§ Assigned task: Please reproduce each of the entries below exactly as they appear.

Raw data Start Marker

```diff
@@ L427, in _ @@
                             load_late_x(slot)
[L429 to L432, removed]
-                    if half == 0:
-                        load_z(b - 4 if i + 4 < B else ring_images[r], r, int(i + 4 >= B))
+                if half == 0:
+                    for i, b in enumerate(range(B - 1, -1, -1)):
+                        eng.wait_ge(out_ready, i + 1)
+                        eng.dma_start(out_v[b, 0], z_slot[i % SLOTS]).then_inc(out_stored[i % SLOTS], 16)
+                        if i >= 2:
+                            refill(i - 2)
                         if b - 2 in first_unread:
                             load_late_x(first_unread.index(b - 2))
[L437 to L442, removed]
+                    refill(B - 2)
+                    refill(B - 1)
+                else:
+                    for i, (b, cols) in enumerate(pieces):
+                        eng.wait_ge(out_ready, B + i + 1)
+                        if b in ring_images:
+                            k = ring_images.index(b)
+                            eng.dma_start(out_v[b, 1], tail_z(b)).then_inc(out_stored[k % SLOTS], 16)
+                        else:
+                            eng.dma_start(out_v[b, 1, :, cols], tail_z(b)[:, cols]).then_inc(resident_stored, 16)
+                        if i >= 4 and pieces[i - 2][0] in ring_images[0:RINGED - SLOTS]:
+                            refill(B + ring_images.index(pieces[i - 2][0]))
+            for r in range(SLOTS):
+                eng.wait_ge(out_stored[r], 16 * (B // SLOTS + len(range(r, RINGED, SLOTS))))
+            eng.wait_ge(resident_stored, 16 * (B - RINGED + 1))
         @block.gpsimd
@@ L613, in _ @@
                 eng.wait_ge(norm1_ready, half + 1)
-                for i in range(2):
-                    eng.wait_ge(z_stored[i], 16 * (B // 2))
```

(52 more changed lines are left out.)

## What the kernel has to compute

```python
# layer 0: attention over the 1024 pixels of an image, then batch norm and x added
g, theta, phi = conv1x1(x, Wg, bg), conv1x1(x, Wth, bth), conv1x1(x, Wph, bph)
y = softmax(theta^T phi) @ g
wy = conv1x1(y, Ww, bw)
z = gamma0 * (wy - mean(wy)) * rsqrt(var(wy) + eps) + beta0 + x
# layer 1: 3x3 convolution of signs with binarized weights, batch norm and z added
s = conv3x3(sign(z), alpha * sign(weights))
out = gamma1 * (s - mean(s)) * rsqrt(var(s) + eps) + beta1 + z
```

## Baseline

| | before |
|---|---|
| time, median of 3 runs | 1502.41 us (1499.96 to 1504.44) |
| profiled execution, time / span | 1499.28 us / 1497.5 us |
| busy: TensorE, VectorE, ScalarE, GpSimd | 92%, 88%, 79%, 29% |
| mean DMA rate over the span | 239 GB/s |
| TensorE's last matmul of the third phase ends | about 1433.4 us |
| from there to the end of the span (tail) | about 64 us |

Raw data End Marker

§ Output for this exercise:
```diff
@@ L427, in _ @@
                             load_late_x(slot)
[L429 to L432, removed]
-                    if half == 0:
-                        load_z(b - 4 if i + 4 < B else ring_images[r], r, int(i + 4 >= B))
+                if half == 0:
+                    for i, b in enumerate(range(B - 1, -1, -1)):
+                        eng.wait_ge(out_ready, i + 1)
+                        eng.dma_start(out_v[b, 0], z_slot[i % SLOTS]).then_inc(out_stored[i % SLOTS], 16)
+                        if i >= 2:
+                            refill(i - 2)
                         if b - 2 in first_unread:
                             load_late_x(first_unread.index(b - 2))
[L437 to L442, removed]
+                    refill(B - 2)
+                    refill(B - 1)
+                else:
+                    for i, (b, cols) in enumerate(pieces):
+                        eng.wait_ge(out_ready, B + i + 1)
+                        if b in ring_images:
+                            k = ring_images.index(b)
+                            eng.dma_start(out_v[b, 1], tail_z(b)).then_inc(out_stored[k % SLOTS], 16)
+                        else:
+                            eng.dma_start(out_v[b, 1, :, cols], tail_z(b)[:, cols]).then_inc(resident_stored, 16)
+                        if i >= 4 and pieces[i - 2][0] in ring_images[0:RINGED - SLOTS]:
+                            refill(B + ring_images.index(pieces[i - 2][0]))
+            for r in range(SLOTS):
+                eng.wait_ge(out_stored[r], 16 * (B // SLOTS + len(range(r, RINGED, SLOTS))))
+            eng.wait_ge(resident_stored, 16 * (B - RINGED + 1))
         @block.gpsimd
@@ L613, in _ @@
                 eng.wait_ge(norm1_ready, half + 1)
-                for i in range(2):
-                    eng.wait_ge(z_stored[i], 16 * (B // 2))
```

(52 more changed lines are left out.)

## What the kernel has to compute

```python
# layer 0: attention over the 1024 pixels of an image, then batch norm and x added
g, theta, phi = conv1x1(x, Wg, bg), conv1x1(x, Wth, bth), conv1x1(x, Wph, bph)
y = softmax(theta^T phi) @ g
wy = conv1x1(y, Ww, bw)
z = gamma0 * (wy - mean(wy)) * rsqrt(var(wy) + eps) + beta0 + x
# layer 1: 3x3 convolution of signs with binarized weights, batch norm and z added
s = conv3x3(sign(z), alpha * sign(weights))
out = gamma1 * (s - mean(s)) * rsqrt(var(s) + eps) + beta1 + z
```

## Baseline

| | before |
|---|---|
| time, median of 3 runs | 1502.41 us (1499.96 to 1504.44) |
| profiled execution, time / span | 1499.28 us / 1497.5 us |
| busy: TensorE, VectorE, ScalarE, GpSimd | 92%, 88%, 79%, 29% |
| mean DMA rate over the span | 239 GB/s |
| TensorE's last matmul of the third phase ends | about 1433.4 us |
| from there to the end of the span (tail) | about 64 us |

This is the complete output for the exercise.